--- Exercise brief ---
Among the entries below, how many lines include "late"? Answer with the number only.

[Collected data entries]

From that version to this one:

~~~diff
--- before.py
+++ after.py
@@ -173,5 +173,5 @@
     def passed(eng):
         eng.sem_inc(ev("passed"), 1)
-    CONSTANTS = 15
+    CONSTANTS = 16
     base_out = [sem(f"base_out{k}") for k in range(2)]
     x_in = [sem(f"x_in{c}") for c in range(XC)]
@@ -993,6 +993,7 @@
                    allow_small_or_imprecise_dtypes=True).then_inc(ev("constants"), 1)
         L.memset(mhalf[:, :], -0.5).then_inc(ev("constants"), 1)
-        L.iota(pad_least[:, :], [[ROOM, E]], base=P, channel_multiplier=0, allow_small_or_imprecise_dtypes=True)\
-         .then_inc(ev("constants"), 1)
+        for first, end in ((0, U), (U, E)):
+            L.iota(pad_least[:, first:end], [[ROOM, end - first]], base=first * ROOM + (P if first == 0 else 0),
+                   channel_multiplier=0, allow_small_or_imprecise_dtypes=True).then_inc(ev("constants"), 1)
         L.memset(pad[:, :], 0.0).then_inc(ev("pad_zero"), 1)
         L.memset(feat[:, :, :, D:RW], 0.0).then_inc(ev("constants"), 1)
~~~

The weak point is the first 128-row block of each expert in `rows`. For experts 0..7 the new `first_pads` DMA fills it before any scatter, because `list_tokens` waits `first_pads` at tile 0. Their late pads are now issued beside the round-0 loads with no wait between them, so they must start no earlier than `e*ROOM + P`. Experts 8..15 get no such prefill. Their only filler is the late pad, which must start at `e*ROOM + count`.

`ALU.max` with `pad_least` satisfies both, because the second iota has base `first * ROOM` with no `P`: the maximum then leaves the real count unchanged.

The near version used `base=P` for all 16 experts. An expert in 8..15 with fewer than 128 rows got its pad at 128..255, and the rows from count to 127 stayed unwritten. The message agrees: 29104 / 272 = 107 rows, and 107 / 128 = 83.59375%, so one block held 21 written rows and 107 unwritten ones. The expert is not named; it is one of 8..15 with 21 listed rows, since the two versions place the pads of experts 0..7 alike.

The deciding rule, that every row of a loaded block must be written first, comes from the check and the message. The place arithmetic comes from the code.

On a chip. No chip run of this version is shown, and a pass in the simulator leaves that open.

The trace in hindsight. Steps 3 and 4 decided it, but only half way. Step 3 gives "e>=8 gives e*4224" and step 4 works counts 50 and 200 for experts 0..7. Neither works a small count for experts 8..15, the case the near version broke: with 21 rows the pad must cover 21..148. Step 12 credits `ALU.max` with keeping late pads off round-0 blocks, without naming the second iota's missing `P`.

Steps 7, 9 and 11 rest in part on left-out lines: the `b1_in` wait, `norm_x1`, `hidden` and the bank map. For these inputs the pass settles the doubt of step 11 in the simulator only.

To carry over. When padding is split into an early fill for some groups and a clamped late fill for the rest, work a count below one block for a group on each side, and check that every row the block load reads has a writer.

--- Output of the exercise ---
3